The Philippines could see a sharp increase in the number of babies expected to be born next year due to lack of access to family planning services and contraceptive methods during community quarantines in most parts of the country, according to the Commission on Population and Development (POPCOM).
POPCOM expects a 10 percent increase in unplanned pregnancies this year, which will contribute to 214,000 additional babies in 2021. This could result in the highest birth rate in the past 20 years.
Juan Antonio Perez III, executive director of POPCOM, said they forecast close to 2 million newborns next year.
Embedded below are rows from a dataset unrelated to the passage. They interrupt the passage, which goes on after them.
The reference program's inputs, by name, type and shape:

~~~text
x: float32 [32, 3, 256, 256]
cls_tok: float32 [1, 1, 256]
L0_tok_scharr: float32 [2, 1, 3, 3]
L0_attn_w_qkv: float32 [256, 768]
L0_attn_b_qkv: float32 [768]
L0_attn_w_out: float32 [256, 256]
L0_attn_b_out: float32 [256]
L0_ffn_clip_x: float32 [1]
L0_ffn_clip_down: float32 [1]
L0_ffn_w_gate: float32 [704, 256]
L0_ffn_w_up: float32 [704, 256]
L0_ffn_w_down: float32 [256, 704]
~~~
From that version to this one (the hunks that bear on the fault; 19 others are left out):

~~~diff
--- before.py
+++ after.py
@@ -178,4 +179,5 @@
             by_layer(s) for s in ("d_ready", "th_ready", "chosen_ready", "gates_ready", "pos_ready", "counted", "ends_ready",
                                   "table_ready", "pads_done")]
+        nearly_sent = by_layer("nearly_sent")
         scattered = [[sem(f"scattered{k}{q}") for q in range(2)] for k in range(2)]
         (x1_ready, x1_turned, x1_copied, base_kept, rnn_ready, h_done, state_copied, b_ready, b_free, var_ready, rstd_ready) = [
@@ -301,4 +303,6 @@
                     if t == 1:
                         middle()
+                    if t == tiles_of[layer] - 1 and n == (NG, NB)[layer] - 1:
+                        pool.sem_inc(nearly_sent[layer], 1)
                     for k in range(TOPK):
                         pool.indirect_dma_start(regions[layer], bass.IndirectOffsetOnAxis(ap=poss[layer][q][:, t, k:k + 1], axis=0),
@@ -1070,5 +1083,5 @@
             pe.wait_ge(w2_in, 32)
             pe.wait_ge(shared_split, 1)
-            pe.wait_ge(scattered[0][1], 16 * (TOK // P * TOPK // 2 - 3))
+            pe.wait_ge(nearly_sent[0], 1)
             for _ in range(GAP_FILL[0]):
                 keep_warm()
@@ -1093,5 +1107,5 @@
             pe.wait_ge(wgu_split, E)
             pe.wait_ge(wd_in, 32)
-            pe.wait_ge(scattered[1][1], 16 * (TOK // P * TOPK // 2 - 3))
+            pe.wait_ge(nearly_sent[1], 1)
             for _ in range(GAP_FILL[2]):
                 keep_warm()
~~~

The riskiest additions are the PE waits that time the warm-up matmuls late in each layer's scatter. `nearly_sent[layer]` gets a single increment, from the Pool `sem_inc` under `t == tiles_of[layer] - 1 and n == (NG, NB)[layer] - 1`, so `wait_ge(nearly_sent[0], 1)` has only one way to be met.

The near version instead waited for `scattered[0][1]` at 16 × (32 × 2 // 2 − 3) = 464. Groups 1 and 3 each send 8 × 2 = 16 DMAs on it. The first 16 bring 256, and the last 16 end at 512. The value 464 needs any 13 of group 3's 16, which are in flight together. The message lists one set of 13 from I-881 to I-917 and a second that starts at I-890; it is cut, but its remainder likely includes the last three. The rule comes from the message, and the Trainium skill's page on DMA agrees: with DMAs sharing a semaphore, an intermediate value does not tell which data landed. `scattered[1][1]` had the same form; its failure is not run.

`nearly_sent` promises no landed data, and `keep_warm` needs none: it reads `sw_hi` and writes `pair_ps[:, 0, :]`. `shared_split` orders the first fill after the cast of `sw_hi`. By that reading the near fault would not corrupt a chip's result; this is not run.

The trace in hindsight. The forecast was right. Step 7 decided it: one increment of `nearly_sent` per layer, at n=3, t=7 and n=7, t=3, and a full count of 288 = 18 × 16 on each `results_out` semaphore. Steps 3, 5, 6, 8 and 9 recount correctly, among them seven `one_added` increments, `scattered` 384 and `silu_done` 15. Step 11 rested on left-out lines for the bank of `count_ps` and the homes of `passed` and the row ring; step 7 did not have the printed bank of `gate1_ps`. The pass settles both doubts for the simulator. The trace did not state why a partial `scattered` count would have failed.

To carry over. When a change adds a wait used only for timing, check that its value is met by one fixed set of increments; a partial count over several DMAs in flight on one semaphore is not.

Perez said their estimate was based on the projection of the UP Population Institute and the United Nations Population Fund. In an interview with ABS-CBN’s Teleradyo earlier in June, he explained that the regular number of births in the country was at 1.7 million like in previous years.
A fifth more than normal—nearly 3.6 million—of women aged between 15 and 49 years old have had an “unmet need for family planning” during community quarantine, he told the media.
“There will be at least one pregnancy for every three women with an unmet need for family planning,” Perez said.
In a separate report by the Guardian, Nandy Senoc, executive director of the Family Planning Organization of the Philippines said though quarantine measures have been eased, restrictions on various aspects of public facilities including transportation contribute to lack of family planning services.